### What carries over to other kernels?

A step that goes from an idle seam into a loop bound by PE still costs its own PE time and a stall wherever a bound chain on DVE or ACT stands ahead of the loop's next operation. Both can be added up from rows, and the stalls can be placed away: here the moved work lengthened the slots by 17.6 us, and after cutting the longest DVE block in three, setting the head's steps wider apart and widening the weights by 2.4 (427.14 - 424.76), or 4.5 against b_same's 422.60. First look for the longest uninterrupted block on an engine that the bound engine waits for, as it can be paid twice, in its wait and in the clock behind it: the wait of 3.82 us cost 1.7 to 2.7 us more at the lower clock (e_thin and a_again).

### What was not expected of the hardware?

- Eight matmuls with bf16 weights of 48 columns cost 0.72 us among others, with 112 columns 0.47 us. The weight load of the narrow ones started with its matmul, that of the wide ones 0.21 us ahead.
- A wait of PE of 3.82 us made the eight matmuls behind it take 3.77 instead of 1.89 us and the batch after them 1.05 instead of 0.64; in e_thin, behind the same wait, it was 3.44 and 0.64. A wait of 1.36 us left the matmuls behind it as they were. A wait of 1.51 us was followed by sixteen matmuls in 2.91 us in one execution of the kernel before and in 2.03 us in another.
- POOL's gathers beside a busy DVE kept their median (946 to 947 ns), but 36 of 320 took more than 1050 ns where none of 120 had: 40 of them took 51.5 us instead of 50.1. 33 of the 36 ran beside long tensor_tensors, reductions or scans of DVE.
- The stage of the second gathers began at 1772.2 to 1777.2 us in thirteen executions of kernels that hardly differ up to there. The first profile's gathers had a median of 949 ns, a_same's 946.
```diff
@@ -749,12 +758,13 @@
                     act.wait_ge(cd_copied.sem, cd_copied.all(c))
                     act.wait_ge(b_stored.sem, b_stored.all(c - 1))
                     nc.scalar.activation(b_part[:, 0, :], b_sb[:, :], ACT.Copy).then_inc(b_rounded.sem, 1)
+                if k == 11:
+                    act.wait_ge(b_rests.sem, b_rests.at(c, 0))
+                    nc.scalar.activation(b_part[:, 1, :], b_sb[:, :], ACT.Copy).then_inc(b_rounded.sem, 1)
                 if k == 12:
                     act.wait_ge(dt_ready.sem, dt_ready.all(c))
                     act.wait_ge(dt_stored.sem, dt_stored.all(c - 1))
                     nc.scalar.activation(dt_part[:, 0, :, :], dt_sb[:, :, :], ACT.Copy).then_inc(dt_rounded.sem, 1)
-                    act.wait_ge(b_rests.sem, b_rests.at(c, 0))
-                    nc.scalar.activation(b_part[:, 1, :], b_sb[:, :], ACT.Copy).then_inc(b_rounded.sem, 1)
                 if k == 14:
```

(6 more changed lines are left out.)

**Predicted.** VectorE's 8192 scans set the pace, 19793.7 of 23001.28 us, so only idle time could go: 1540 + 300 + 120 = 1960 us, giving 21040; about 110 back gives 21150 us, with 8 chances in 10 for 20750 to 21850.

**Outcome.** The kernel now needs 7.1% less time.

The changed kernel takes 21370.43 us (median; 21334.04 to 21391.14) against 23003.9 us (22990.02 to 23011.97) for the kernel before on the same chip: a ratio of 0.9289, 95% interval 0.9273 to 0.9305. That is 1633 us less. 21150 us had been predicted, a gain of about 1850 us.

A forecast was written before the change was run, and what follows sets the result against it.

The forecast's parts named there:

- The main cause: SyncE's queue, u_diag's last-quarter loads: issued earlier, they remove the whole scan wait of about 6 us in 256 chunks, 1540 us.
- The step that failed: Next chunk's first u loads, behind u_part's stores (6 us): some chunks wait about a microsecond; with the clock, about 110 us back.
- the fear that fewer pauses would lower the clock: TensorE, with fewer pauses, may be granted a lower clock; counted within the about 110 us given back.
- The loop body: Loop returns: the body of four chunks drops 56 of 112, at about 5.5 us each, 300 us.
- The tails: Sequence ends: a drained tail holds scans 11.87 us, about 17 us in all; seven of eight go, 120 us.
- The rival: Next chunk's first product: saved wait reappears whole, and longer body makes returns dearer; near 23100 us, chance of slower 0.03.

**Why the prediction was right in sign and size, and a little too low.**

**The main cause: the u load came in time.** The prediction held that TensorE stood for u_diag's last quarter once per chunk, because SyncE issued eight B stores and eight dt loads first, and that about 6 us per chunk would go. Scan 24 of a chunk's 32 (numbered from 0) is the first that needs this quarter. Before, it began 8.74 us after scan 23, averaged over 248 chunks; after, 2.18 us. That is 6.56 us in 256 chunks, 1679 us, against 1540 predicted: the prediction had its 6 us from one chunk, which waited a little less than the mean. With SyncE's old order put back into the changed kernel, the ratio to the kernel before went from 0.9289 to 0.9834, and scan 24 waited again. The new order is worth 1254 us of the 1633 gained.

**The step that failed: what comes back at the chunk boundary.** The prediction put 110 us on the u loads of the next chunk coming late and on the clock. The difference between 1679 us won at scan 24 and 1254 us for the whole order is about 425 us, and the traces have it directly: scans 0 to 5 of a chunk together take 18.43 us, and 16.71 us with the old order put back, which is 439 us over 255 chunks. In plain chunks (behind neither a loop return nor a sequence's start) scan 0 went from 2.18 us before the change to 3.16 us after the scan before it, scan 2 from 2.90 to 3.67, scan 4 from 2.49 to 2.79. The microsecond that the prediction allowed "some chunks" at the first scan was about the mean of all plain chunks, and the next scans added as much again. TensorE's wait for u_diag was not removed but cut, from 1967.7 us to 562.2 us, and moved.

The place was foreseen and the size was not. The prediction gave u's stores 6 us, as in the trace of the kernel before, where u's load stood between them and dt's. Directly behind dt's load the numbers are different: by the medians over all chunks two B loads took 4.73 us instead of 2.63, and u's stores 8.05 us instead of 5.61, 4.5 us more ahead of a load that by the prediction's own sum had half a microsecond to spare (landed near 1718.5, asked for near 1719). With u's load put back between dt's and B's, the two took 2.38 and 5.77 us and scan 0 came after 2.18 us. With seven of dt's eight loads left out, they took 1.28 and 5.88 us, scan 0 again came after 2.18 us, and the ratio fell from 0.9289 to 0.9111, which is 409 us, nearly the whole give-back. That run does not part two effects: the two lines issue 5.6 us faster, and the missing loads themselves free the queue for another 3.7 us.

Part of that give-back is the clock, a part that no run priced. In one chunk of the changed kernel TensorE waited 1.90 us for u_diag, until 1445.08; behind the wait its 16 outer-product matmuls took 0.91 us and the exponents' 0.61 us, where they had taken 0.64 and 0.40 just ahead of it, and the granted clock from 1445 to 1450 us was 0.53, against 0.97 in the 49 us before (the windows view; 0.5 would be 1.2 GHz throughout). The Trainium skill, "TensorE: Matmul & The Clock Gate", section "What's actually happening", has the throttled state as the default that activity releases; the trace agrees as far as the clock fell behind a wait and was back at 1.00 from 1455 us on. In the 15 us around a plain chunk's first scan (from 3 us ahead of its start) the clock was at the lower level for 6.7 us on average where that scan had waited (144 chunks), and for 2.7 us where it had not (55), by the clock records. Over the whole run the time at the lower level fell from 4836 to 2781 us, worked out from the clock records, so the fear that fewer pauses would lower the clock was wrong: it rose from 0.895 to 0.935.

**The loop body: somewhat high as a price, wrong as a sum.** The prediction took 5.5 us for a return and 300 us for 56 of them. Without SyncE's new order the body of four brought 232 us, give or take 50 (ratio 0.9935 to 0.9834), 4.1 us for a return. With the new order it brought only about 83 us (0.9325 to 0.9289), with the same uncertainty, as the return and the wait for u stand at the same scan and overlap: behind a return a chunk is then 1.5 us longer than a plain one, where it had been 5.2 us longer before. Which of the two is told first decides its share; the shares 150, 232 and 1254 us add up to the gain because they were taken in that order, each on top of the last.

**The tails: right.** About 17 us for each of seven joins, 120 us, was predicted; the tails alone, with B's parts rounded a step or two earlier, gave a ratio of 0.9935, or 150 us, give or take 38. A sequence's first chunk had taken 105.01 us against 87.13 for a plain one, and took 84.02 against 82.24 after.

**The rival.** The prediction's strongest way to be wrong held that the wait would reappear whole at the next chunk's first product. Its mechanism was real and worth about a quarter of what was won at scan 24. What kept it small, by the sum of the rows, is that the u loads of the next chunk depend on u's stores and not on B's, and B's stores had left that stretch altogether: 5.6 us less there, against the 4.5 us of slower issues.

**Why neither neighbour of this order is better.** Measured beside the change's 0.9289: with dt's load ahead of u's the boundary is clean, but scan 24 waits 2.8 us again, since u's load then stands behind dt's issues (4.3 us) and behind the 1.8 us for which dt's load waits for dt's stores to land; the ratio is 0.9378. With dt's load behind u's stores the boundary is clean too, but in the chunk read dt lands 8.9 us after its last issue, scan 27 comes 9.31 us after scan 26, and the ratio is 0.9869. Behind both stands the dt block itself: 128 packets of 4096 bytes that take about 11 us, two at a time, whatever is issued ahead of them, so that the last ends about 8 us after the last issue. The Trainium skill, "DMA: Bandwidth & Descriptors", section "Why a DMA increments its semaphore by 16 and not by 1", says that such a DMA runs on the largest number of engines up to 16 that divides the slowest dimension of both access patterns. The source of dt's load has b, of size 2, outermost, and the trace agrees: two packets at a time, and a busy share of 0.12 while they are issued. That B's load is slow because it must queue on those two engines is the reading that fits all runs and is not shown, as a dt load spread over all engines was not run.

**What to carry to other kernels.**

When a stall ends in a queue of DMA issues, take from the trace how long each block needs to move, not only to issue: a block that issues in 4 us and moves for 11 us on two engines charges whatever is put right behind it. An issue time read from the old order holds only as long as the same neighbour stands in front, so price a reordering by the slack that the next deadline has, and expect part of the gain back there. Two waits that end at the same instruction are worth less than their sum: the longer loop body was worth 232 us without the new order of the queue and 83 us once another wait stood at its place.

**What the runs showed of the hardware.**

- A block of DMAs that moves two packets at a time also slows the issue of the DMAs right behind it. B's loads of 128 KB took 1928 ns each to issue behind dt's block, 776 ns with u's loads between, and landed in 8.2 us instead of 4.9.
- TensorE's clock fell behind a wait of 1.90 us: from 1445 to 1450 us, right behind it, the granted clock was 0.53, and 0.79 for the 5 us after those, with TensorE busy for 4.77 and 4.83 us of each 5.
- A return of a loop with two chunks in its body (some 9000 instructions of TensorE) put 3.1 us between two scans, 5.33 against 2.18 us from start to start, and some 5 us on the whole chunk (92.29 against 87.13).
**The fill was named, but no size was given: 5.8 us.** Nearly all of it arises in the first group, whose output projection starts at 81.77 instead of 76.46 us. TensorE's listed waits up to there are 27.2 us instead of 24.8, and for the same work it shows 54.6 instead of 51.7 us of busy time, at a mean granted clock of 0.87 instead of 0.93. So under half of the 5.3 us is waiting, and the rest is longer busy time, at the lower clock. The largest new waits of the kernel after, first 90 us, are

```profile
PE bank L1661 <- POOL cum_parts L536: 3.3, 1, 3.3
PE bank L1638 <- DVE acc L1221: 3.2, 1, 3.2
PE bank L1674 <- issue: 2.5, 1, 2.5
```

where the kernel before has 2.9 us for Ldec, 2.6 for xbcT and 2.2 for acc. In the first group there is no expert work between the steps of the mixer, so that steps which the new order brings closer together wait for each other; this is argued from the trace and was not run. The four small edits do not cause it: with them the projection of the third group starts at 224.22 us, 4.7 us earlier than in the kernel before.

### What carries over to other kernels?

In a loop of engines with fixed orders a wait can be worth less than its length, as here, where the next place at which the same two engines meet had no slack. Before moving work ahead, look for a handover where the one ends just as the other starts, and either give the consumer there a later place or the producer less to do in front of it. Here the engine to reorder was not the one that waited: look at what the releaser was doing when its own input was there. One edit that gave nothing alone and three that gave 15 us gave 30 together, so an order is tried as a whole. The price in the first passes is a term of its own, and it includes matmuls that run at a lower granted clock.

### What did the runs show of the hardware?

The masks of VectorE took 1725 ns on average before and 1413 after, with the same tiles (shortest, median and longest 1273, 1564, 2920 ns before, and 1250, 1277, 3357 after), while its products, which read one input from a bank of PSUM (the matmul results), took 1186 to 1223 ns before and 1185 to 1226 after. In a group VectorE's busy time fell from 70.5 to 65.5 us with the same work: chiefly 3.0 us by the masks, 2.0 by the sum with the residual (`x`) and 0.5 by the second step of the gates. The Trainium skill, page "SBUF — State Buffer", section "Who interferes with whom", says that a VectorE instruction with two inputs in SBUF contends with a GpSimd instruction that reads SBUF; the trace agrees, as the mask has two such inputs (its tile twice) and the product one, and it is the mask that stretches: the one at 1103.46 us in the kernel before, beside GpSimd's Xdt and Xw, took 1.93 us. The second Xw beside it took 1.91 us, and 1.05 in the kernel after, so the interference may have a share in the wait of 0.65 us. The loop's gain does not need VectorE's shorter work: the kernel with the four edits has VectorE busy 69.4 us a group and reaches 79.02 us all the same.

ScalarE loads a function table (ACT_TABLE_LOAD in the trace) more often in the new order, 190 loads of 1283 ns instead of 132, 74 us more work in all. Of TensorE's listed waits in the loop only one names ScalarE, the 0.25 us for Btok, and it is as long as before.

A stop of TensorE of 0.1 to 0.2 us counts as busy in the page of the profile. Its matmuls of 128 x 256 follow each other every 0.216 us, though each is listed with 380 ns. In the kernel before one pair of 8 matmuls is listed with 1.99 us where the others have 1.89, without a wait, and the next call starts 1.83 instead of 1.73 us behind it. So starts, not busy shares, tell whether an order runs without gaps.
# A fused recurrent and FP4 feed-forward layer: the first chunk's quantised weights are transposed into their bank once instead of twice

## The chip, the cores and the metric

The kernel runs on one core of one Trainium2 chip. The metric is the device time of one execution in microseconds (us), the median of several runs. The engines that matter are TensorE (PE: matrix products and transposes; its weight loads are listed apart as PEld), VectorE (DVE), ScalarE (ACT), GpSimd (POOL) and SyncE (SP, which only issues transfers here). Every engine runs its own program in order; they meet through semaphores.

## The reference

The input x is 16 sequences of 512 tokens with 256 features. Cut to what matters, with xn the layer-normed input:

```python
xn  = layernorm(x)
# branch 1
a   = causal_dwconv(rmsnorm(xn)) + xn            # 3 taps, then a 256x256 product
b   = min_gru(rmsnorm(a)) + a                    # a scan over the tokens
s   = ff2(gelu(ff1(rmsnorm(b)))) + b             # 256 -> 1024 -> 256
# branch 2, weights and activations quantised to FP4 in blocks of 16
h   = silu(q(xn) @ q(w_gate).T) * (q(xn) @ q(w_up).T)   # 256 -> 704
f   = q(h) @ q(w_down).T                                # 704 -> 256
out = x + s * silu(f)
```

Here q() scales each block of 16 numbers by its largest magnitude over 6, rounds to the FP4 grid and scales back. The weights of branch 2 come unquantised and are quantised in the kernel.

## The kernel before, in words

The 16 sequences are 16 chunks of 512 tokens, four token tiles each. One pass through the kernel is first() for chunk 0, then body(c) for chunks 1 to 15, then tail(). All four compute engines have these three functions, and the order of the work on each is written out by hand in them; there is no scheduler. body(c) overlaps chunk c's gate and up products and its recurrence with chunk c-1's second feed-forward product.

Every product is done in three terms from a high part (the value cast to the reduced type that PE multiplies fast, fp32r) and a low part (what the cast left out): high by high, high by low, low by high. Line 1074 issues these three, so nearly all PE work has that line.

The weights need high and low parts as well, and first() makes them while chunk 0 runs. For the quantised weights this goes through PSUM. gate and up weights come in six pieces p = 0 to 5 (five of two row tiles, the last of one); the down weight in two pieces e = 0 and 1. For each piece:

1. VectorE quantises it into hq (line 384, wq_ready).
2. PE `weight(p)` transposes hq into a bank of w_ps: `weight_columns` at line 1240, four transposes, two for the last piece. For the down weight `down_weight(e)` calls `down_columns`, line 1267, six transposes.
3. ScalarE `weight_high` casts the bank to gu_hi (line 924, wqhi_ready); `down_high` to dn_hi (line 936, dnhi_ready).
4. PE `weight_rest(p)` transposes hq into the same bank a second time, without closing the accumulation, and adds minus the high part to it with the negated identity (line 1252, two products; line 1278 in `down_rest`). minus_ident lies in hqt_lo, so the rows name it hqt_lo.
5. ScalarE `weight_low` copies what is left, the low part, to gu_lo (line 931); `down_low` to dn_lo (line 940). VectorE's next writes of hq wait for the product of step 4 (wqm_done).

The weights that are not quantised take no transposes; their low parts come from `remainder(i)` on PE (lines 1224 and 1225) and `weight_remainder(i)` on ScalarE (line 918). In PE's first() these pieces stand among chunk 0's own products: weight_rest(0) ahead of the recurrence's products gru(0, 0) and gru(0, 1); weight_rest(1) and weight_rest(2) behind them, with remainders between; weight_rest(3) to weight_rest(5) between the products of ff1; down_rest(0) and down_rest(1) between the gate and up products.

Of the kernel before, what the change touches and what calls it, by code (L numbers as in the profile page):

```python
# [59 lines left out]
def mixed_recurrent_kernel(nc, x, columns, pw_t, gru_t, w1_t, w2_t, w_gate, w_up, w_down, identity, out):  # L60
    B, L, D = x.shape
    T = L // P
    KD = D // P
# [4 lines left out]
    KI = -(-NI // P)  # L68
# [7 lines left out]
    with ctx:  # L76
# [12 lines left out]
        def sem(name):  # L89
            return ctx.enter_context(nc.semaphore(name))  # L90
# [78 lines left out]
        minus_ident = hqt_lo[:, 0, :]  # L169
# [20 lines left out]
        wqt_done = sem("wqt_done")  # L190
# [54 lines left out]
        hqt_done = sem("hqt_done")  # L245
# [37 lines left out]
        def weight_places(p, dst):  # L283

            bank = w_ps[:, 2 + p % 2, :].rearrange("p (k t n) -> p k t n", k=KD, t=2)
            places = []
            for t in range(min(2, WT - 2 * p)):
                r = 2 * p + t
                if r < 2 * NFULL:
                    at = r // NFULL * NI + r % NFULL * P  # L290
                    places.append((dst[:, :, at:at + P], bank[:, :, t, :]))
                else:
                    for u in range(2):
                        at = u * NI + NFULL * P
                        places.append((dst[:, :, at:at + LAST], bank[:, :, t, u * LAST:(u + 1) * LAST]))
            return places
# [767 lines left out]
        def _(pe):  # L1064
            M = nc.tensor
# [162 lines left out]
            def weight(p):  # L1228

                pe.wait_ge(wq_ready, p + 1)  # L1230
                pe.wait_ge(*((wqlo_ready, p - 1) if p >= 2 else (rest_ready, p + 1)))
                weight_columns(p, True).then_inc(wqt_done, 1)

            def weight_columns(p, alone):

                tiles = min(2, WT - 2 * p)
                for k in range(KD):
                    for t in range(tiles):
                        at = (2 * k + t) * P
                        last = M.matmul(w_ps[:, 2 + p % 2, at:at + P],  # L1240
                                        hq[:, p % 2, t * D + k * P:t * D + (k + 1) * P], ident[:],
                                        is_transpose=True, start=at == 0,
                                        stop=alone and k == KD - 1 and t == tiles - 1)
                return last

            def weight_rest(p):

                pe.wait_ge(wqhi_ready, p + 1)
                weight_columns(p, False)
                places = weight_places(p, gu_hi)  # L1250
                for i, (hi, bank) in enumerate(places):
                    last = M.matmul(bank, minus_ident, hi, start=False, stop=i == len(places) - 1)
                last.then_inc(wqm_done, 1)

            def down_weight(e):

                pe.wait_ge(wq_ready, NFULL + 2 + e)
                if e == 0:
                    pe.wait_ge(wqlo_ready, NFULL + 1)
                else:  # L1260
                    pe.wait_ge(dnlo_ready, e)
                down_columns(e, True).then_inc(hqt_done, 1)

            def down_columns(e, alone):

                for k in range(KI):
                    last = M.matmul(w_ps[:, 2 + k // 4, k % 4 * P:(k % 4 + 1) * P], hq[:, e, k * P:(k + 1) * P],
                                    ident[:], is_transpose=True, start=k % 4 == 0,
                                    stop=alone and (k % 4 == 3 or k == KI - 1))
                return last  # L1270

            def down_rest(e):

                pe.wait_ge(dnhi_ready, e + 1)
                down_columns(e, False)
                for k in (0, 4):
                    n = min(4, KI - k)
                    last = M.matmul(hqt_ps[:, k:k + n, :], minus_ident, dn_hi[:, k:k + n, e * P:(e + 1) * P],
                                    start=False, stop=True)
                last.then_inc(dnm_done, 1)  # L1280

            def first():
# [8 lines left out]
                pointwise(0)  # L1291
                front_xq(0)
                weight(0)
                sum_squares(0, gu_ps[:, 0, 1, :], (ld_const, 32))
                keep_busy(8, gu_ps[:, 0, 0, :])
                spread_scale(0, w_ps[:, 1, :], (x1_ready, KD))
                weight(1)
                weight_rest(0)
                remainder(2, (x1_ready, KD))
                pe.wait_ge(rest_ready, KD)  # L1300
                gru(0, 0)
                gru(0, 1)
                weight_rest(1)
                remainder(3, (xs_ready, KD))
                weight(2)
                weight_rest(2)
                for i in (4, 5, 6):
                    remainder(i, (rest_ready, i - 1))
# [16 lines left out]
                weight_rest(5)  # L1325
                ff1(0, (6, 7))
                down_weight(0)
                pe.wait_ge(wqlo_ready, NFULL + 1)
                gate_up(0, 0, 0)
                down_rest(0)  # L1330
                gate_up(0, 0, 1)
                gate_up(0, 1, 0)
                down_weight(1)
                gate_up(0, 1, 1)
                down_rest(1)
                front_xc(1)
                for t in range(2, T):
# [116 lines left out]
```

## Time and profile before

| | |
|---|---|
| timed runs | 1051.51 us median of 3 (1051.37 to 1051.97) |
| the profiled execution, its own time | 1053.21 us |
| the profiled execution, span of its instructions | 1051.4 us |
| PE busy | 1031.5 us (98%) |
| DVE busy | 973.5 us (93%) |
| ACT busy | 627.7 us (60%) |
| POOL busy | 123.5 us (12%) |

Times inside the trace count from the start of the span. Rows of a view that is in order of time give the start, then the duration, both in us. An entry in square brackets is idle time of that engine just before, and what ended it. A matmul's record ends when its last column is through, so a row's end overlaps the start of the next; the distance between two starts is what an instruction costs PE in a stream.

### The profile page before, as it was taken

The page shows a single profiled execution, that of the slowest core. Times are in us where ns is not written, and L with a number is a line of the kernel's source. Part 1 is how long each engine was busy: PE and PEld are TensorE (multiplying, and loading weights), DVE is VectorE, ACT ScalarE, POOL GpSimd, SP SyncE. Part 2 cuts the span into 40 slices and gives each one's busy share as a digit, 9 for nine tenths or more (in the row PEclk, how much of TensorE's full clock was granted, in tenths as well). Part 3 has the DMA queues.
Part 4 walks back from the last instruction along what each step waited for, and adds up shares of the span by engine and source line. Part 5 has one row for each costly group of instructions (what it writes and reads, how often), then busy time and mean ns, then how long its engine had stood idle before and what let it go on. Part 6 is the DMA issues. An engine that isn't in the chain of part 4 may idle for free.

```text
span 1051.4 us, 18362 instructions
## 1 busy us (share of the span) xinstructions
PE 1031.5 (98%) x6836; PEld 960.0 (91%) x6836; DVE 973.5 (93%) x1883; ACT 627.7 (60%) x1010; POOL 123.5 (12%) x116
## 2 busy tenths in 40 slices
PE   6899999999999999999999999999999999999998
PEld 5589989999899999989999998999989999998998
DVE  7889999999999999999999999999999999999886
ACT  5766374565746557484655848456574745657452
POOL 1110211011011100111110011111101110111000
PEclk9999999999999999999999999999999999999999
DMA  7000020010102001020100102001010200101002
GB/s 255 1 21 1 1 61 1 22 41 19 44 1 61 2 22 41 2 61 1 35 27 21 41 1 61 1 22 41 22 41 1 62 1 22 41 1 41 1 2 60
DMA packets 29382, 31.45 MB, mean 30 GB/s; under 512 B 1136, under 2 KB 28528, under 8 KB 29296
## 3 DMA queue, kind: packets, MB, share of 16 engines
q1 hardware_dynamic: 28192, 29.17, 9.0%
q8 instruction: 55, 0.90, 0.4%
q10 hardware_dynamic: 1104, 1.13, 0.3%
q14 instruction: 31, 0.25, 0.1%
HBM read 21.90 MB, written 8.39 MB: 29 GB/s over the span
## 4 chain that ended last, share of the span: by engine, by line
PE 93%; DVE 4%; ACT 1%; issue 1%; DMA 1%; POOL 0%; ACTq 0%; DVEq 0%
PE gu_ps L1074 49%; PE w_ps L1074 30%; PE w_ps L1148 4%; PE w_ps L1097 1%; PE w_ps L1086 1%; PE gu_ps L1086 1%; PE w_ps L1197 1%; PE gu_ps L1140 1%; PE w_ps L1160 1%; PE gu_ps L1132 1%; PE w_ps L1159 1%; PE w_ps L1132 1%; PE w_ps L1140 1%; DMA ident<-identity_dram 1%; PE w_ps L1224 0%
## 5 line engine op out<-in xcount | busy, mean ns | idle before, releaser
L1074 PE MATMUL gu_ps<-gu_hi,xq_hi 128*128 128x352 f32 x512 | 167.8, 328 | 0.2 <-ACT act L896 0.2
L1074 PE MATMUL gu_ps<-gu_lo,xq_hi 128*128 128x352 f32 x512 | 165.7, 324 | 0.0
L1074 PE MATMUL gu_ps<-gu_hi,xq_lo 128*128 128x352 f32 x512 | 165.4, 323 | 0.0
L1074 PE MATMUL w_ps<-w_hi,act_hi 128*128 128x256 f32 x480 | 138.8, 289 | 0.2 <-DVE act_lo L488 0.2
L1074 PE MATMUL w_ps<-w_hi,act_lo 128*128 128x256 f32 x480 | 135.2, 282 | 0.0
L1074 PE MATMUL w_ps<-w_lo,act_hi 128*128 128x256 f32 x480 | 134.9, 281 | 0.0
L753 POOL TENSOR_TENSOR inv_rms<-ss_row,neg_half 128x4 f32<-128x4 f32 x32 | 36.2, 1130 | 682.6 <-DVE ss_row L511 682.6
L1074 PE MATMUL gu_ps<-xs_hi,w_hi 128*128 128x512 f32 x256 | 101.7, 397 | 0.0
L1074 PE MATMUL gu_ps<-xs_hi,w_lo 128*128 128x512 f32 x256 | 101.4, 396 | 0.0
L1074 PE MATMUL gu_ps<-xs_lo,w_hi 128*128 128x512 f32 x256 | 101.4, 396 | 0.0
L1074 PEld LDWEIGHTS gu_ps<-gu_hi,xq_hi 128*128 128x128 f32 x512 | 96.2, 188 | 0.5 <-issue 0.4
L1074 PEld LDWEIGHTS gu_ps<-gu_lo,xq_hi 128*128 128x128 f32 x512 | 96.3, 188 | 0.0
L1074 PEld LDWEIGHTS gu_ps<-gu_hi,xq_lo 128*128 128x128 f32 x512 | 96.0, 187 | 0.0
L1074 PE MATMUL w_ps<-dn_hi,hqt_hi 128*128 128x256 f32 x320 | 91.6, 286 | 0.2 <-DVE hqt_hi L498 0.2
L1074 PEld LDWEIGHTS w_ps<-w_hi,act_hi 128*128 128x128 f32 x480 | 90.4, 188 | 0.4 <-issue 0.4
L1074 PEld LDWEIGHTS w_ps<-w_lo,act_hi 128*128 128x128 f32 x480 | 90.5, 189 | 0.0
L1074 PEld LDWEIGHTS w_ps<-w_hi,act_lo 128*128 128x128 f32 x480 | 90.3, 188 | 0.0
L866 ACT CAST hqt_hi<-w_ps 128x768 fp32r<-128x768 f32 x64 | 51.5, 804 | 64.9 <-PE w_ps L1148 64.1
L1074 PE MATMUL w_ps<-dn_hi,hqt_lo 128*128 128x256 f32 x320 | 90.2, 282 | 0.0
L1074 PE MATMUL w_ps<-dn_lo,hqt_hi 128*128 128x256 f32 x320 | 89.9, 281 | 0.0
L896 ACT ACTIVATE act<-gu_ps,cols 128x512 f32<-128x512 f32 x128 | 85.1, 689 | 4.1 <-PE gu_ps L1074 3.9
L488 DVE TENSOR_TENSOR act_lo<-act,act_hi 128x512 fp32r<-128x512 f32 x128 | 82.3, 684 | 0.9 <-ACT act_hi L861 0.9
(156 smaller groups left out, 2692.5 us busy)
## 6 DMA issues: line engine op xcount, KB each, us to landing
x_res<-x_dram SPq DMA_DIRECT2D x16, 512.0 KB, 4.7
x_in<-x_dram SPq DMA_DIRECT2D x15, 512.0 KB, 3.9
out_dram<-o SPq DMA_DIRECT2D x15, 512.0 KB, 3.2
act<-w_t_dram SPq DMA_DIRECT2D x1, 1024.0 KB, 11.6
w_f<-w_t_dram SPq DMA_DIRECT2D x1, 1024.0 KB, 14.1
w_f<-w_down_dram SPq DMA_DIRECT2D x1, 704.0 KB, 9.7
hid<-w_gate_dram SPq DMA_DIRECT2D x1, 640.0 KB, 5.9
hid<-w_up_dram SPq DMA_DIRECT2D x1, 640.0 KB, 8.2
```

== To do ==
If a line in the material above contains "forecast", show that line.

== Exercise output ==
A forecast was written before the change was run, and what follows sets the result against it.
The forecast's parts named there:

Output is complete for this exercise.